> **Provided data**:
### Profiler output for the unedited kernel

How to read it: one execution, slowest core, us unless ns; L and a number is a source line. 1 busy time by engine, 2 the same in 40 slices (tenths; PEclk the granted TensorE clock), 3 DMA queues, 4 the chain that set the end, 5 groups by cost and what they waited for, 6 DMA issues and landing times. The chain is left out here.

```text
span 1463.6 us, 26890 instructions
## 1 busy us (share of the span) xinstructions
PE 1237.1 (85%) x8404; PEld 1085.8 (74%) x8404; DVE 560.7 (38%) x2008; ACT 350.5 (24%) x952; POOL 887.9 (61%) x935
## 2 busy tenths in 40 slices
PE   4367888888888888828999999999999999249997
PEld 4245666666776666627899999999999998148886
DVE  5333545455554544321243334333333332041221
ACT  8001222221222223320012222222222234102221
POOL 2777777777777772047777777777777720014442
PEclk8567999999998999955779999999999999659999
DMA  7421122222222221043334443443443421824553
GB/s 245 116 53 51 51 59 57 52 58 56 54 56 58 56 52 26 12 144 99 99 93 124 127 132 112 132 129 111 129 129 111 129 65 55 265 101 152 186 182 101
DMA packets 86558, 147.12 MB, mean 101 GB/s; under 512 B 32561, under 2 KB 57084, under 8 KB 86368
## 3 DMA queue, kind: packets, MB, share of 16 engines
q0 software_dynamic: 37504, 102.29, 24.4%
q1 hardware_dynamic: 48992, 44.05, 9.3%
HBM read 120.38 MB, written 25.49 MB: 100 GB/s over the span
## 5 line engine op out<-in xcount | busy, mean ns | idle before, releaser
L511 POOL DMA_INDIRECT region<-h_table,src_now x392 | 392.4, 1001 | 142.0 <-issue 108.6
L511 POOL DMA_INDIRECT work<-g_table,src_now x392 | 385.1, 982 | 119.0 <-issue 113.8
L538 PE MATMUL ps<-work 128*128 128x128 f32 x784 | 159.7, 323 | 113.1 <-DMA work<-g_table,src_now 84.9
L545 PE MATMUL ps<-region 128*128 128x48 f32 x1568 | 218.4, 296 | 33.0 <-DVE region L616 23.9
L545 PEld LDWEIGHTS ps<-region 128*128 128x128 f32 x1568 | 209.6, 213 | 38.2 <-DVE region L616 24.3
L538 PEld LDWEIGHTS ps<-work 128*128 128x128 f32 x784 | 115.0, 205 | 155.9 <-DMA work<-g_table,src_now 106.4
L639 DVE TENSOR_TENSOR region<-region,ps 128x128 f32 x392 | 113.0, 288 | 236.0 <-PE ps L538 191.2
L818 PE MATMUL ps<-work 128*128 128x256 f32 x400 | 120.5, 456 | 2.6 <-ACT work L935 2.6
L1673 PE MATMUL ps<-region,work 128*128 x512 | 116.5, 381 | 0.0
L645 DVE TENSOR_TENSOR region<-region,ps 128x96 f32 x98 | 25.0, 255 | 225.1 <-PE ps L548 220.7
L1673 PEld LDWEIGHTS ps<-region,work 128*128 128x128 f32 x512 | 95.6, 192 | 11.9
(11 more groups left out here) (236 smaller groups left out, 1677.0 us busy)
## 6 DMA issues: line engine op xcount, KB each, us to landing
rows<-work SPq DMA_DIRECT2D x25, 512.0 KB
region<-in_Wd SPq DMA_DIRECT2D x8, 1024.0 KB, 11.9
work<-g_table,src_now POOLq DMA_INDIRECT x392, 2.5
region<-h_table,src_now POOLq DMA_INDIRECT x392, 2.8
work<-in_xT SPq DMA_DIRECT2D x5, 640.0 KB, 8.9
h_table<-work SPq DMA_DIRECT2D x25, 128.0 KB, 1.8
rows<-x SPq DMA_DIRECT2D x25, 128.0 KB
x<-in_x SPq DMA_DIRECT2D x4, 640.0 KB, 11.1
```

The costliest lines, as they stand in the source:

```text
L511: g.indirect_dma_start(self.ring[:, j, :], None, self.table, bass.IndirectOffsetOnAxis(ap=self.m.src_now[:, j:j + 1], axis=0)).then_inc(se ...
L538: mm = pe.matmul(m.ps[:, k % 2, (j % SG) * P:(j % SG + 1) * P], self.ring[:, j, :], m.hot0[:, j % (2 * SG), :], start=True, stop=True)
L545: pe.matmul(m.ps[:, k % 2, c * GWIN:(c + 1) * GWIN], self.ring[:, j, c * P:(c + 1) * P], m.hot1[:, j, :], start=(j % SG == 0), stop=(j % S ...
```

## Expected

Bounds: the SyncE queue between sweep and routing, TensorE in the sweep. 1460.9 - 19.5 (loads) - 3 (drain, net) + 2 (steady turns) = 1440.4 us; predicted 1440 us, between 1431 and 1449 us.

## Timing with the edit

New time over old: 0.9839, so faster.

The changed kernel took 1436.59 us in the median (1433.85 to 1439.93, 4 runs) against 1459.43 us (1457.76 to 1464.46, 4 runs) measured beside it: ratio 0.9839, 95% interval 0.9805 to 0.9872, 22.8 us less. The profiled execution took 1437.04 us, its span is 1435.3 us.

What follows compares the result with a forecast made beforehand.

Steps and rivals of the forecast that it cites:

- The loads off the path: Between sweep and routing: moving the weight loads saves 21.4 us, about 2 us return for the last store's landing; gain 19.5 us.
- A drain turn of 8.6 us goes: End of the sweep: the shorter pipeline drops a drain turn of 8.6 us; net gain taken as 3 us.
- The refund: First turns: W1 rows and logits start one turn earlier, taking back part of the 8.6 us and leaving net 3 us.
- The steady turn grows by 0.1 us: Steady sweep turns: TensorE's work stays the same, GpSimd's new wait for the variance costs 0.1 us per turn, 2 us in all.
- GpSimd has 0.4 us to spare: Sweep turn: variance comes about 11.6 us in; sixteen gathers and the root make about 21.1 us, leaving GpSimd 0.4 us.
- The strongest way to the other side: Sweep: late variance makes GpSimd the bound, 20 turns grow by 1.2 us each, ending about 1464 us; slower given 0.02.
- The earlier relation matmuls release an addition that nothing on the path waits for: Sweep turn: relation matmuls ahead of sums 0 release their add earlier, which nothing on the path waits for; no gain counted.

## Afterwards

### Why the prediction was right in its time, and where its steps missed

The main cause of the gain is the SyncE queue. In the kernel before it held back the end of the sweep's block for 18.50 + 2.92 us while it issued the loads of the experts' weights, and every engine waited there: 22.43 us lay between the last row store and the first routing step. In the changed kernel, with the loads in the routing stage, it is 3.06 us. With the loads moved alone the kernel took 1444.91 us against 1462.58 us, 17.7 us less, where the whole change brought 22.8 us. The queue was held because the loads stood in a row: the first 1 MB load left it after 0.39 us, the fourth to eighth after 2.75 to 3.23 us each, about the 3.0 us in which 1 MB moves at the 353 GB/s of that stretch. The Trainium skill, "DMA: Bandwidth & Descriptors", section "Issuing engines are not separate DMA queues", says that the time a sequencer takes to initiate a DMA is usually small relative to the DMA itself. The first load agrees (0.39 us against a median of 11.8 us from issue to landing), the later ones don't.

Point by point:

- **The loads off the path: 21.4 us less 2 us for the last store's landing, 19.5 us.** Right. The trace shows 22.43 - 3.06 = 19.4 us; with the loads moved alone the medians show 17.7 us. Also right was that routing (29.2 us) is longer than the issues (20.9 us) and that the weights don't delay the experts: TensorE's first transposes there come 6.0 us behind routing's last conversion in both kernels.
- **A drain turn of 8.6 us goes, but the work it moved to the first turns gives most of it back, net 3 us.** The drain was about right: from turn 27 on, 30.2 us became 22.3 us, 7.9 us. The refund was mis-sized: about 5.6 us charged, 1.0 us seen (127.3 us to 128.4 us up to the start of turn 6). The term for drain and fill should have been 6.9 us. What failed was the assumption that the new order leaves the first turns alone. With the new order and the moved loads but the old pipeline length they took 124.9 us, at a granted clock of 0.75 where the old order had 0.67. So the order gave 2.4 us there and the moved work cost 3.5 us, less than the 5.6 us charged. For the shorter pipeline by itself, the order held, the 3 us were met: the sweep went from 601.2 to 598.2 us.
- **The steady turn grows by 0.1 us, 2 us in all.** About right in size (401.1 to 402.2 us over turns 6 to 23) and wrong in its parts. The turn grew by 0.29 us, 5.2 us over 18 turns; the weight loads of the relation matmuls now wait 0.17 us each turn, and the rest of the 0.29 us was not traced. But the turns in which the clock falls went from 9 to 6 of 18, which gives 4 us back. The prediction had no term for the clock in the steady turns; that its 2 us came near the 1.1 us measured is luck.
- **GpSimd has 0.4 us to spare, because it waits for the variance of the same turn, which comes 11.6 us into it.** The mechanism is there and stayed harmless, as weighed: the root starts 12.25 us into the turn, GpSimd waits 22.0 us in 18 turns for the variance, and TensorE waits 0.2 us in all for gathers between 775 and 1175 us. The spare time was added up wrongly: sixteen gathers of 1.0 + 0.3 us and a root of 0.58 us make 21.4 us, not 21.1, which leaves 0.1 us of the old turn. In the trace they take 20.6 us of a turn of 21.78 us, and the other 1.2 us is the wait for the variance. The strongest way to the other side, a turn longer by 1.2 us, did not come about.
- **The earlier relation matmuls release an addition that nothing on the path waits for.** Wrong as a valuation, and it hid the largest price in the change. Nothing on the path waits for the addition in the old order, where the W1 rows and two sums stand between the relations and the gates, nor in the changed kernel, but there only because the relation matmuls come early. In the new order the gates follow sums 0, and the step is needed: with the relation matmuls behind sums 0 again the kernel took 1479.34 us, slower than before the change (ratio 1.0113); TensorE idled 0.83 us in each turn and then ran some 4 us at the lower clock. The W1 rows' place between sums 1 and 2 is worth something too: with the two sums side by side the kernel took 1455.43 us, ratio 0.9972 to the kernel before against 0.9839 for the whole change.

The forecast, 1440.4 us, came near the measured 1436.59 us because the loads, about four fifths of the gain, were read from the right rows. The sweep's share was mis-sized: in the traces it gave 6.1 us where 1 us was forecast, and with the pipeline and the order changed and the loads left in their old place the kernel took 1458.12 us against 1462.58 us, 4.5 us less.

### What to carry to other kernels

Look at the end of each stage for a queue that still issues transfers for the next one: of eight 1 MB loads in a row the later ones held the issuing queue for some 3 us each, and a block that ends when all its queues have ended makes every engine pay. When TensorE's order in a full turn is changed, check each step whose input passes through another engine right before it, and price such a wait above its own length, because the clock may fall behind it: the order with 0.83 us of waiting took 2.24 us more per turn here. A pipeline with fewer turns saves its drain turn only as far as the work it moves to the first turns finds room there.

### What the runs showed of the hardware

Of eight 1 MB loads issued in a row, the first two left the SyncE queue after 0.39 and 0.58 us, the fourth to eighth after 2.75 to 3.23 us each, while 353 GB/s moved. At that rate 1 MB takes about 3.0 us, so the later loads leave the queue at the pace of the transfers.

> **Aim of the task**:
Pull every line containing "shorter" from the material above.

> **Answer section**:
- A drain turn of 8.6 us goes: End of the sweep: the shorter pipeline drops a drain turn of 8.6 us; net gain taken as 3 us.
- **A drain turn of 8.6 us goes, but the work it moved to the first turns gives most of it back, net 3 us.** The drain was about right: from turn 27 on, 30.2 us became 22.3 us, 7.9 us. The refund was mis-sized: about 5.6 us charged, 1.0 us seen (127.3 us to 128.4 us up to the start of turn 6). The term for drain and fill should have been 6.9 us. What failed was the assumption that the new order leaves the first turns alone. With the new order and the moved loads but the old pipeline length they took 124.9 us, at a granted clock of 0.75 where the old order had 0.67. So the order gave 2.4 us there and the moved work cost 3.5 us, less than the 5.6 us charged. For the shorter pipeline by itself, the order held, the 3 us were met: the sweep went from 601.2 to 598.2 us.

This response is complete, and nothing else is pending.